*** Opening of Records for the task ***

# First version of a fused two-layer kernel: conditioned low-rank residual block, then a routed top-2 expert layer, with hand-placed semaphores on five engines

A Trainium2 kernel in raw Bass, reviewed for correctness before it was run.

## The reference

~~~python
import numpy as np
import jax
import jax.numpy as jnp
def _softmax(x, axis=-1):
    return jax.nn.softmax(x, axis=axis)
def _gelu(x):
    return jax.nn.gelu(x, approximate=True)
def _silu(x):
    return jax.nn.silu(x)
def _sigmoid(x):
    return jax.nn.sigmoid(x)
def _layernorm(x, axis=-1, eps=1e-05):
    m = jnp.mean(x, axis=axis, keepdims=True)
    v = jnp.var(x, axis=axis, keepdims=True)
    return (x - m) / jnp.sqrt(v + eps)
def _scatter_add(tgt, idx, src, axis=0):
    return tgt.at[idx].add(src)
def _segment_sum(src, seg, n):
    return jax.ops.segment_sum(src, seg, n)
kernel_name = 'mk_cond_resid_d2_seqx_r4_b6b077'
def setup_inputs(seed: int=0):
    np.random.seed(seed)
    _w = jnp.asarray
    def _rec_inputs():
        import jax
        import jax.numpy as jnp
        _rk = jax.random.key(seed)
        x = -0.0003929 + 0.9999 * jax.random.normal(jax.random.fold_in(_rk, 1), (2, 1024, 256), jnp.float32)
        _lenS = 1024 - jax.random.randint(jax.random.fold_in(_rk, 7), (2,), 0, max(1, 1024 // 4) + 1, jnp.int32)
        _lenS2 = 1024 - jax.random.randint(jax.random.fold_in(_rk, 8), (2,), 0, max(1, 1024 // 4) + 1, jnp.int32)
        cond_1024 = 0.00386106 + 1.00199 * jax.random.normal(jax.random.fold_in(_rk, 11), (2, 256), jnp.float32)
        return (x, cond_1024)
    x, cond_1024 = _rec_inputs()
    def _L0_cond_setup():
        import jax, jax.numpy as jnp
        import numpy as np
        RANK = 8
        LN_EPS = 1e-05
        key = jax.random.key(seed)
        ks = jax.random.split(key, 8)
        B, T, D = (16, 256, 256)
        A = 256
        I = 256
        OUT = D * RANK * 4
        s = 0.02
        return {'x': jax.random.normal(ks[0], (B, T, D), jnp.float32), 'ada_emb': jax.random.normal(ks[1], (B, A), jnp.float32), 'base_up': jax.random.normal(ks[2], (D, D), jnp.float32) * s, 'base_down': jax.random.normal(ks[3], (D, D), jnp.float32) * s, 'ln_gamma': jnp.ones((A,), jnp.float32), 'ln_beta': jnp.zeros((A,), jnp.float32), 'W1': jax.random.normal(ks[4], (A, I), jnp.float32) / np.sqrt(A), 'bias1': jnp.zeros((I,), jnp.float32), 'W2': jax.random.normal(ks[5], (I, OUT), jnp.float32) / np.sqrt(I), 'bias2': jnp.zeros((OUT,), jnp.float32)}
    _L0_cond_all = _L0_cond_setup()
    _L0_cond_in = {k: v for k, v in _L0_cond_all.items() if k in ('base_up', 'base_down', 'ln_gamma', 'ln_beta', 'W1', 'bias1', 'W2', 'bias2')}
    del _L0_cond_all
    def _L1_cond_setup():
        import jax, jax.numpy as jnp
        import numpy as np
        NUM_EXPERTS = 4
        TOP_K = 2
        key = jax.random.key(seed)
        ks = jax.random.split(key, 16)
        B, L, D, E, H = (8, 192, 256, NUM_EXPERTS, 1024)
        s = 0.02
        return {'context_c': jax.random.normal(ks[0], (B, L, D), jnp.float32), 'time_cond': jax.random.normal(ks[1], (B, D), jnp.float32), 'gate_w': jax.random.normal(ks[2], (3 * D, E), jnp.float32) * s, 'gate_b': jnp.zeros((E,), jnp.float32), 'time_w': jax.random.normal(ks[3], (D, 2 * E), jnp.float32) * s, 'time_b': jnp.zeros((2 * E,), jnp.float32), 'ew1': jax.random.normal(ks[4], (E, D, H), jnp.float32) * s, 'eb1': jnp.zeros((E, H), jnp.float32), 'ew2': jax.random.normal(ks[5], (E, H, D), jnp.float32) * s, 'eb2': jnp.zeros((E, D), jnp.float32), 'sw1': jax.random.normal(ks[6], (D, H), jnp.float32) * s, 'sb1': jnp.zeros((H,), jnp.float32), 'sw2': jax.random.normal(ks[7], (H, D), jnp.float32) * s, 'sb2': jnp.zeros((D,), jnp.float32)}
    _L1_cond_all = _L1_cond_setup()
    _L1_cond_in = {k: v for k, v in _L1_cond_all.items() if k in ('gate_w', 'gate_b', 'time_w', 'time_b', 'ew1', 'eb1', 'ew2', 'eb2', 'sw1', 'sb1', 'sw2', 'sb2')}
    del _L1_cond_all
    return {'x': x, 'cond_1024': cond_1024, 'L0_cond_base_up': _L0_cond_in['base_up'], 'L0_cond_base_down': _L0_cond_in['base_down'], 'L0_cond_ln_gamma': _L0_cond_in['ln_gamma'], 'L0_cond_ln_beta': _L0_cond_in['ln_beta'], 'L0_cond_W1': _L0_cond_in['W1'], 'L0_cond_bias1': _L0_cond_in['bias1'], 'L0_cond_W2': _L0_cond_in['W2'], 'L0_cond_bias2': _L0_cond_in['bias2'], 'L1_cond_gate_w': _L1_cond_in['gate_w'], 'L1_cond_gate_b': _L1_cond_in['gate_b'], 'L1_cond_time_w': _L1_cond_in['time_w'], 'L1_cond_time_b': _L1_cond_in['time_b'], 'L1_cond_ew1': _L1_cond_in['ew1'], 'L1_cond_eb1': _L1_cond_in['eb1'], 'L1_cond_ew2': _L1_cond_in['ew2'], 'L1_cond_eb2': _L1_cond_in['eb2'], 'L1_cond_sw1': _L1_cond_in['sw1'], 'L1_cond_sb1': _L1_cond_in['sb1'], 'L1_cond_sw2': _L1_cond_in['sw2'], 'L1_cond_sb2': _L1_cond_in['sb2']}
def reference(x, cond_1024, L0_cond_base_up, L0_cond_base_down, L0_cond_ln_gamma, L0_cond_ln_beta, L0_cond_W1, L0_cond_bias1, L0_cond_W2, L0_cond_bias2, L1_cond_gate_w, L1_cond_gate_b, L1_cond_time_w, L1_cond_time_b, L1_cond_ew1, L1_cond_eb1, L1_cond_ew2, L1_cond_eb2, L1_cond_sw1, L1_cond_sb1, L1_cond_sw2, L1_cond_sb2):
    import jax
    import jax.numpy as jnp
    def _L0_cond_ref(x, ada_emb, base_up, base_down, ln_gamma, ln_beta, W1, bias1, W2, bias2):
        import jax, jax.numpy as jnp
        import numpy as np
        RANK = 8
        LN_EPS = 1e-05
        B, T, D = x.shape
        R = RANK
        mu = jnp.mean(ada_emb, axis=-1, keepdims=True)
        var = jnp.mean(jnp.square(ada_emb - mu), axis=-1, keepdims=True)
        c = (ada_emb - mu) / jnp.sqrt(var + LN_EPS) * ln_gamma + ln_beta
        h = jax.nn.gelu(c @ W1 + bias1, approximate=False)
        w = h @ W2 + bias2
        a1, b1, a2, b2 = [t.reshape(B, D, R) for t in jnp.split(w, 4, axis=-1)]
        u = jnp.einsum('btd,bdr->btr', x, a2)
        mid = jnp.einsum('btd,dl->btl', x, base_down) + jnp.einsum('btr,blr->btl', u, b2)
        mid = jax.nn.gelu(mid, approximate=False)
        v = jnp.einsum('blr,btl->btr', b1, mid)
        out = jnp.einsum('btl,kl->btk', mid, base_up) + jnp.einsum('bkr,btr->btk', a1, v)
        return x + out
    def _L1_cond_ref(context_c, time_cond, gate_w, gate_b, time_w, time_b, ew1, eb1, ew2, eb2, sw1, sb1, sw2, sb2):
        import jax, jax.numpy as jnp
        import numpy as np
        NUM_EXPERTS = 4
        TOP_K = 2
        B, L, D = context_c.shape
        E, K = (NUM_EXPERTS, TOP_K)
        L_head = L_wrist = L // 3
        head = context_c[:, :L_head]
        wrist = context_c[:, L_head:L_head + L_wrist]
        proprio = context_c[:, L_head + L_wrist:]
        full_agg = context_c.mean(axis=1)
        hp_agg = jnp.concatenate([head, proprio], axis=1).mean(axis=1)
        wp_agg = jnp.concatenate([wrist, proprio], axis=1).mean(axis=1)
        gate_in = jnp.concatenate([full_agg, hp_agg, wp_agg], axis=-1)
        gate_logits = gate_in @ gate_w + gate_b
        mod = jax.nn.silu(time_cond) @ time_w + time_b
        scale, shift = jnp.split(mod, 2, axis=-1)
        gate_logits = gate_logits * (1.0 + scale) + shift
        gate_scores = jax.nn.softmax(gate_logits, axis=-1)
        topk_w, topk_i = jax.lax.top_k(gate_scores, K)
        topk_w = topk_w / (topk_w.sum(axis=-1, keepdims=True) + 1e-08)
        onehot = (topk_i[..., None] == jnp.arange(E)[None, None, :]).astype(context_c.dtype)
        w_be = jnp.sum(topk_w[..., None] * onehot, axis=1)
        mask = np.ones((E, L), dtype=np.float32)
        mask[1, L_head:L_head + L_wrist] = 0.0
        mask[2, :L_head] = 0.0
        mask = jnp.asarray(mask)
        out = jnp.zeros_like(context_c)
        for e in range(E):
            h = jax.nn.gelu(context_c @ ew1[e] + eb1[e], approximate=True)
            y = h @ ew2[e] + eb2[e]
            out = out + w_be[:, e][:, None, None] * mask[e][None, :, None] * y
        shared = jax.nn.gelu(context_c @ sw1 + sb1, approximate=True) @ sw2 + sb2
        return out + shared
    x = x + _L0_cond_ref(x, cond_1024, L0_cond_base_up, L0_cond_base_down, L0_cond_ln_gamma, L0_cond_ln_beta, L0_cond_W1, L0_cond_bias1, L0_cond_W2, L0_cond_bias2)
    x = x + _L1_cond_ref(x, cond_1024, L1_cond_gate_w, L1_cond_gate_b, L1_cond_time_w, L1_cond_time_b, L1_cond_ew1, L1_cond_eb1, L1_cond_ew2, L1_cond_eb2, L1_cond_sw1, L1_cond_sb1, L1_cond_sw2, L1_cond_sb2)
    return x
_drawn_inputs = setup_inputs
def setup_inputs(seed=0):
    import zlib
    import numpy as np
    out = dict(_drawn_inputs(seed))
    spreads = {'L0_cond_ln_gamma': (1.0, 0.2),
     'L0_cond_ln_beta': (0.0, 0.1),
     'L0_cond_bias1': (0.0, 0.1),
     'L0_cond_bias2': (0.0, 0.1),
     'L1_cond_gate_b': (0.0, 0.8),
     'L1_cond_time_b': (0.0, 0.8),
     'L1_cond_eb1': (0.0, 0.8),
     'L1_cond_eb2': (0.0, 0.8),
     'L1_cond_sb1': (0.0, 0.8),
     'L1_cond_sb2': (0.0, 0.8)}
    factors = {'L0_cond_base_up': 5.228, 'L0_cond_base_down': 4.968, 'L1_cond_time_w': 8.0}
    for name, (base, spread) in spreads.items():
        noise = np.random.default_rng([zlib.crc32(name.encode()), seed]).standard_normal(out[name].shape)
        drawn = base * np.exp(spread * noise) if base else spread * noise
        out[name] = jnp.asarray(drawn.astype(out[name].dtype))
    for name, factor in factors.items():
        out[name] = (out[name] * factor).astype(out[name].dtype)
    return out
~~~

*** Close of Records for the task ***

_Directions for this task_
Return, unchanged, the run of lines above that opens with the line containing "return x + out" and closes with the line containing "topk_w = topk_w". Include both.

_Reply_
        return x + out
    def _L1_cond_ref(context_c, time_cond, gate_w, gate_b, time_w, time_b, ew1, eb1, ew2, eb2, sw1, sb1, sw2, sb2):
        import jax, jax.numpy as jnp
        import numpy as np
        NUM_EXPERTS = 4
        TOP_K = 2
        B, L, D = context_c.shape
        E, K = (NUM_EXPERTS, TOP_K)
        L_head = L_wrist = L // 3
        head = context_c[:, :L_head]
        wrist = context_c[:, L_head:L_head + L_wrist]
        proprio = context_c[:, L_head + L_wrist:]
        full_agg = context_c.mean(axis=1)
        hp_agg = jnp.concatenate([head, proprio], axis=1).mean(axis=1)
        wp_agg = jnp.concatenate([wrist, proprio], axis=1).mean(axis=1)
        gate_in = jnp.concatenate([full_agg, hp_agg, wp_agg], axis=-1)
        gate_logits = gate_in @ gate_w + gate_b
        mod = jax.nn.silu(time_cond) @ time_w + time_b
        scale, shift = jnp.split(mod, 2, axis=-1)
        gate_logits = gate_logits * (1.0 + scale) + shift
        gate_scores = jax.nn.softmax(gate_logits, axis=-1)
        topk_w, topk_i = jax.lax.top_k(gate_scores, K)
        topk_w = topk_w / (topk_w.sum(axis=-1, keepdims=True) + 1e-08)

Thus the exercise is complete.